ACTIVITY
Line by line, copy the records below exactly.

· · · ·

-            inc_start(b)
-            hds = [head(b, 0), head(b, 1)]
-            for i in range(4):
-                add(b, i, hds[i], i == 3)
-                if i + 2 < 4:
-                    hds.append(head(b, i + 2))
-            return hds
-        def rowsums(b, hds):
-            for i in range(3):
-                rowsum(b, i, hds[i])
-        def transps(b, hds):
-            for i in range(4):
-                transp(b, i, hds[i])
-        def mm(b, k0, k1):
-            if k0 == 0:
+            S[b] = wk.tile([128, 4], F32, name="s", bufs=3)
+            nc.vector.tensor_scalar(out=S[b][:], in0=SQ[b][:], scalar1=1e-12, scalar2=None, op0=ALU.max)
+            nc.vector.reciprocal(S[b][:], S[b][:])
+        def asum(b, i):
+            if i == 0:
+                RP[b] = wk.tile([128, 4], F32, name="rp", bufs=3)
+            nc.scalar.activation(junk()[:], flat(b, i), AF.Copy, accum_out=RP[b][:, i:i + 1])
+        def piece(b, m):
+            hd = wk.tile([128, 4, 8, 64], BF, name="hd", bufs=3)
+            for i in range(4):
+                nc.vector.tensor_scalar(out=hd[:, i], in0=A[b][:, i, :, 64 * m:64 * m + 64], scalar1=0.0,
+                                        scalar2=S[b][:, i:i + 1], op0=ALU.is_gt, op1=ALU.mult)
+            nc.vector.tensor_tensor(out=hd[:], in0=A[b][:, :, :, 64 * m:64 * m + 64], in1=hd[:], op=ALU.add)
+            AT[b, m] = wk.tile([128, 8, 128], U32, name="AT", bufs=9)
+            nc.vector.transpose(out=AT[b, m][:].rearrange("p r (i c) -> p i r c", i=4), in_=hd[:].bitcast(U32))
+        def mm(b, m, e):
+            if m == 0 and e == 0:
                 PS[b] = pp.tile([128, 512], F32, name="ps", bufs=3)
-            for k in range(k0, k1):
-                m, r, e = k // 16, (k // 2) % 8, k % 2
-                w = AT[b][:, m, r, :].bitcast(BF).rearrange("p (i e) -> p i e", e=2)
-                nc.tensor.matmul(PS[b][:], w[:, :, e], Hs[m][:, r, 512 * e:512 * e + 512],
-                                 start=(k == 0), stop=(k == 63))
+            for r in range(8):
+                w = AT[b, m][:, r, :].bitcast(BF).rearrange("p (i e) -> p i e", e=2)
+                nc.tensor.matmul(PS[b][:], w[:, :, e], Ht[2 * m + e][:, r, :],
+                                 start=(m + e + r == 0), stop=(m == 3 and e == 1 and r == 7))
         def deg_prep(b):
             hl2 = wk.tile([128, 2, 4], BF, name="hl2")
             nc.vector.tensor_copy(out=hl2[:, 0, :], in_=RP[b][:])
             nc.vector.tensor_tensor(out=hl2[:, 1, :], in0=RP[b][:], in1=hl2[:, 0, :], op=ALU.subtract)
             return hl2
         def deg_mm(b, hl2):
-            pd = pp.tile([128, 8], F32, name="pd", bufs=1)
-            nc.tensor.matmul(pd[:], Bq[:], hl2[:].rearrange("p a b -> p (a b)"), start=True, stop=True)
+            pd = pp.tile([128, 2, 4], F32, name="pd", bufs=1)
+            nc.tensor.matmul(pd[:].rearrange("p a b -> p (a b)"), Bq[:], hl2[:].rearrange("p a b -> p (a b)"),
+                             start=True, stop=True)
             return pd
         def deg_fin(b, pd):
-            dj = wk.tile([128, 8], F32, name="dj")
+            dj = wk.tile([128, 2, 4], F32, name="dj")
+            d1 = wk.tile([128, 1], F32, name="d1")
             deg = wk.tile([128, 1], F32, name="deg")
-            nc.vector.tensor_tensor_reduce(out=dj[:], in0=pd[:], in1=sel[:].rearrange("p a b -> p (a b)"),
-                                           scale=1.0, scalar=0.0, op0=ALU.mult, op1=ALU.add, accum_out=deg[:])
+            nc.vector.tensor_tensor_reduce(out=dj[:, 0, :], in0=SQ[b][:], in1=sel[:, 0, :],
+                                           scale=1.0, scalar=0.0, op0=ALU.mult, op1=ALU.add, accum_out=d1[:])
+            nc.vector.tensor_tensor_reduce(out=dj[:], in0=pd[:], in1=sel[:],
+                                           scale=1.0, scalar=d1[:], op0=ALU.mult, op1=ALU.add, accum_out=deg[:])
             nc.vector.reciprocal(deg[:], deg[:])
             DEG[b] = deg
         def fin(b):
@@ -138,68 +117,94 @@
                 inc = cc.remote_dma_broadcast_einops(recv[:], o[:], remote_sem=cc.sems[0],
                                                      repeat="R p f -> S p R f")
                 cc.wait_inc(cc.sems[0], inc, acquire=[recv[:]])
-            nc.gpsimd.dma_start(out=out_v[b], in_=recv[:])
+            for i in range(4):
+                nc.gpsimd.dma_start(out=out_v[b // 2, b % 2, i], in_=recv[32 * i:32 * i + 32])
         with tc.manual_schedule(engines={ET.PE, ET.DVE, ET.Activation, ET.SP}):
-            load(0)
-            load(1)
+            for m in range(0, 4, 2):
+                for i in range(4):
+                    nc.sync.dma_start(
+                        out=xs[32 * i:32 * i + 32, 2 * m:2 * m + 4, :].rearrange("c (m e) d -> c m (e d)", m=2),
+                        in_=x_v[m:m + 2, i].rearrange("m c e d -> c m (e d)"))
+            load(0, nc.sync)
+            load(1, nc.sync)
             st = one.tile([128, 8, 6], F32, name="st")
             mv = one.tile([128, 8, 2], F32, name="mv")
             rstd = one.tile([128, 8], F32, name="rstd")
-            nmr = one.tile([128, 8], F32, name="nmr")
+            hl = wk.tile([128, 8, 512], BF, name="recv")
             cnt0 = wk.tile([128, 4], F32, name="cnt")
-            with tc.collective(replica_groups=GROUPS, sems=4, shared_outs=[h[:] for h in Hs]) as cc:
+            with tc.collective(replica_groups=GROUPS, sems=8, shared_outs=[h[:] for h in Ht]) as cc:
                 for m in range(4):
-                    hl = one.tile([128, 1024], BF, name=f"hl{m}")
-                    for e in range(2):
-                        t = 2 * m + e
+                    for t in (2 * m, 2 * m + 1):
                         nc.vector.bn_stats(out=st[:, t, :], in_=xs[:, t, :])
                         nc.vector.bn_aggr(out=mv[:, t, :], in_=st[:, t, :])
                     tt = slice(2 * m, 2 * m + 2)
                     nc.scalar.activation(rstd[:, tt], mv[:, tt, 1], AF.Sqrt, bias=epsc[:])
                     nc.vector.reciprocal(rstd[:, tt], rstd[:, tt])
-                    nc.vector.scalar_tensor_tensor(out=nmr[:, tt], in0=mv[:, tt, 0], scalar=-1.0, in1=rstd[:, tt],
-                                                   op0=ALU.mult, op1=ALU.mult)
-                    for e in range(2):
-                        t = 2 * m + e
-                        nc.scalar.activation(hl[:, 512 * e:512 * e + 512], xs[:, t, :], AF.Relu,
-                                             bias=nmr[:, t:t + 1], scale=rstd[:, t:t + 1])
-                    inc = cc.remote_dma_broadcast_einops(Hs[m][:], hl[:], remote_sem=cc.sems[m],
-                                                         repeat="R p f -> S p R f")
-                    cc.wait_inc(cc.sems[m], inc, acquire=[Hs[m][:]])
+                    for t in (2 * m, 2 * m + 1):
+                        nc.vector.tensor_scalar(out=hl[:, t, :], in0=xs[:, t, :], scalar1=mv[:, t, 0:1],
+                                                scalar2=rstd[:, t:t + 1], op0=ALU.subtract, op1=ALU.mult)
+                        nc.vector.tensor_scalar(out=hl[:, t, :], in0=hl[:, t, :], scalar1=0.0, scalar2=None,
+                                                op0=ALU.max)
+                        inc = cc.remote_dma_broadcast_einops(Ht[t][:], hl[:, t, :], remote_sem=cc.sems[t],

· · · ·

WORKED SOLUTION
-            inc_start(b)
-            hds = [head(b, 0), head(b, 1)]
-            for i in range(4):
-                add(b, i, hds[i], i == 3)
-                if i + 2 < 4:
-                    hds.append(head(b, i + 2))
-            return hds
-        def rowsums(b, hds):
-            for i in range(3):
-                rowsum(b, i, hds[i])
-        def transps(b, hds):
-            for i in range(4):
-                transp(b, i, hds[i])
-        def mm(b, k0, k1):
-            if k0 == 0:
+            S[b] = wk.tile([128, 4], F32, name="s", bufs=3)
+            nc.vector.tensor_scalar(out=S[b][:], in0=SQ[b][:], scalar1=1e-12, scalar2=None, op0=ALU.max)
+            nc.vector.reciprocal(S[b][:], S[b][:])
+        def asum(b, i):
+            if i == 0:
+                RP[b] = wk.tile([128, 4], F32, name="rp", bufs=3)
+            nc.scalar.activation(junk()[:], flat(b, i), AF.Copy, accum_out=RP[b][:, i:i + 1])
+        def piece(b, m):
+            hd = wk.tile([128, 4, 8, 64], BF, name="hd", bufs=3)
+            for i in range(4):
+                nc.vector.tensor_scalar(out=hd[:, i], in0=A[b][:, i, :, 64 * m:64 * m + 64], scalar1=0.0,
+                                        scalar2=S[b][:, i:i + 1], op0=ALU.is_gt, op1=ALU.mult)
+            nc.vector.tensor_tensor(out=hd[:], in0=A[b][:, :, :, 64 * m:64 * m + 64], in1=hd[:], op=ALU.add)
+            AT[b, m] = wk.tile([128, 8, 128], U32, name="AT", bufs=9)
+            nc.vector.transpose(out=AT[b, m][:].rearrange("p r (i c) -> p i r c", i=4), in_=hd[:].bitcast(U32))
+        def mm(b, m, e):
+            if m == 0 and e == 0:
                 PS[b] = pp.tile([128, 512], F32, name="ps", bufs=3)
-            for k in range(k0, k1):
-                m, r, e = k // 16, (k // 2) % 8, k % 2
-                w = AT[b][:, m, r, :].bitcast(BF).rearrange("p (i e) -> p i e", e=2)
-                nc.tensor.matmul(PS[b][:], w[:, :, e], Hs[m][:, r, 512 * e:512 * e + 512],
-                                 start=(k == 0), stop=(k == 63))
+            for r in range(8):
+                w = AT[b, m][:, r, :].bitcast(BF).rearrange("p (i e) -> p i e", e=2)
+                nc.tensor.matmul(PS[b][:], w[:, :, e], Ht[2 * m + e][:, r, :],
+                                 start=(m + e + r == 0), stop=(m == 3 and e == 1 and r == 7))
         def deg_prep(b):
             hl2 = wk.tile([128, 2, 4], BF, name="hl2")
             nc.vector.tensor_copy(out=hl2[:, 0, :], in_=RP[b][:])
             nc.vector.tensor_tensor(out=hl2[:, 1, :], in0=RP[b][:], in1=hl2[:, 0, :], op=ALU.subtract)
             return hl2
         def deg_mm(b, hl2):
-            pd = pp.tile([128, 8], F32, name="pd", bufs=1)
-            nc.tensor.matmul(pd[:], Bq[:], hl2[:].rearrange("p a b -> p (a b)"), start=True, stop=True)
+            pd = pp.tile([128, 2, 4], F32, name="pd", bufs=1)
+            nc.tensor.matmul(pd[:].rearrange("p a b -> p (a b)"), Bq[:], hl2[:].rearrange("p a b -> p (a b)"),
+                             start=True, stop=True)
             return pd
         def deg_fin(b, pd):
-            dj = wk.tile([128, 8], F32, name="dj")
+            dj = wk.tile([128, 2, 4], F32, name="dj")
+            d1 = wk.tile([128, 1], F32, name="d1")
             deg = wk.tile([128, 1], F32, name="deg")
-            nc.vector.tensor_tensor_reduce(out=dj[:], in0=pd[:], in1=sel[:].rearrange("p a b -> p (a b)"),
-                                           scale=1.0, scalar=0.0, op0=ALU.mult, op1=ALU.add, accum_out=deg[:])
+            nc.vector.tensor_tensor_reduce(out=dj[:, 0, :], in0=SQ[b][:], in1=sel[:, 0, :],
+                                           scale=1.0, scalar=0.0, op0=ALU.mult, op1=ALU.add, accum_out=d1[:])
+            nc.vector.tensor_tensor_reduce(out=dj[:], in0=pd[:], in1=sel[:],
+                                           scale=1.0, scalar=d1[:], op0=ALU.mult, op1=ALU.add, accum_out=deg[:])
             nc.vector.reciprocal(deg[:], deg[:])
             DEG[b] = deg
         def fin(b):
@@ -138,68 +117,94 @@
                 inc = cc.remote_dma_broadcast_einops(recv[:], o[:], remote_sem=cc.sems[0],
                                                      repeat="R p f -> S p R f")
                 cc.wait_inc(cc.sems[0], inc, acquire=[recv[:]])
-            nc.gpsimd.dma_start(out=out_v[b], in_=recv[:])
+            for i in range(4):
+                nc.gpsimd.dma_start(out=out_v[b // 2, b % 2, i], in_=recv[32 * i:32 * i + 32])
         with tc.manual_schedule(engines={ET.PE, ET.DVE, ET.Activation, ET.SP}):
-            load(0)
-            load(1)
+            for m in range(0, 4, 2):
+                for i in range(4):
+                    nc.sync.dma_start(
+                        out=xs[32 * i:32 * i + 32, 2 * m:2 * m + 4, :].rearrange("c (m e) d -> c m (e d)", m=2),
+                        in_=x_v[m:m + 2, i].rearrange("m c e d -> c m (e d)"))
+            load(0, nc.sync)
+            load(1, nc.sync)
             st = one.tile([128, 8, 6], F32, name="st")
             mv = one.tile([128, 8, 2], F32, name="mv")
             rstd = one.tile([128, 8], F32, name="rstd")
-            nmr = one.tile([128, 8], F32, name="nmr")
+            hl = wk.tile([128, 8, 512], BF, name="recv")
             cnt0 = wk.tile([128, 4], F32, name="cnt")
-            with tc.collective(replica_groups=GROUPS, sems=4, shared_outs=[h[:] for h in Hs]) as cc:
+            with tc.collective(replica_groups=GROUPS, sems=8, shared_outs=[h[:] for h in Ht]) as cc:
                 for m in range(4):
-                    hl = one.tile([128, 1024], BF, name=f"hl{m}")
-                    for e in range(2):
-                        t = 2 * m + e
+                    for t in (2 * m, 2 * m + 1):
                         nc.vector.bn_stats(out=st[:, t, :], in_=xs[:, t, :])
                         nc.vector.bn_aggr(out=mv[:, t, :], in_=st[:, t, :])
                     tt = slice(2 * m, 2 * m + 2)
                     nc.scalar.activation(rstd[:, tt], mv[:, tt, 1], AF.Sqrt, bias=epsc[:])
                     nc.vector.reciprocal(rstd[:, tt], rstd[:, tt])
-                    nc.vector.scalar_tensor_tensor(out=nmr[:, tt], in0=mv[:, tt, 0], scalar=-1.0, in1=rstd[:, tt],
-                                                   op0=ALU.mult, op1=ALU.mult)
-                    for e in range(2):
-                        t = 2 * m + e
-                        nc.scalar.activation(hl[:, 512 * e:512 * e + 512], xs[:, t, :], AF.Relu,
-                                             bias=nmr[:, t:t + 1], scale=rstd[:, t:t + 1])
-                    inc = cc.remote_dma_broadcast_einops(Hs[m][:], hl[:], remote_sem=cc.sems[m],
-                                                         repeat="R p f -> S p R f")
-                    cc.wait_inc(cc.sems[m], inc, acquire=[Hs[m][:]])
+                    for t in (2 * m, 2 * m + 1):
+                        nc.vector.tensor_scalar(out=hl[:, t, :], in0=xs[:, t, :], scalar1=mv[:, t, 0:1],
+                                                scalar2=rstd[:, t:t + 1], op0=ALU.subtract, op1=ALU.mult)
+                        nc.vector.tensor_scalar(out=hl[:, t, :], in0=hl[:, t, :], scalar1=0.0, scalar2=None,
+                                                op0=ALU.max)
+                        inc = cc.remote_dma_broadcast_einops(Ht[t][:], hl[:, t, :], remote_sem=cc.sems[t],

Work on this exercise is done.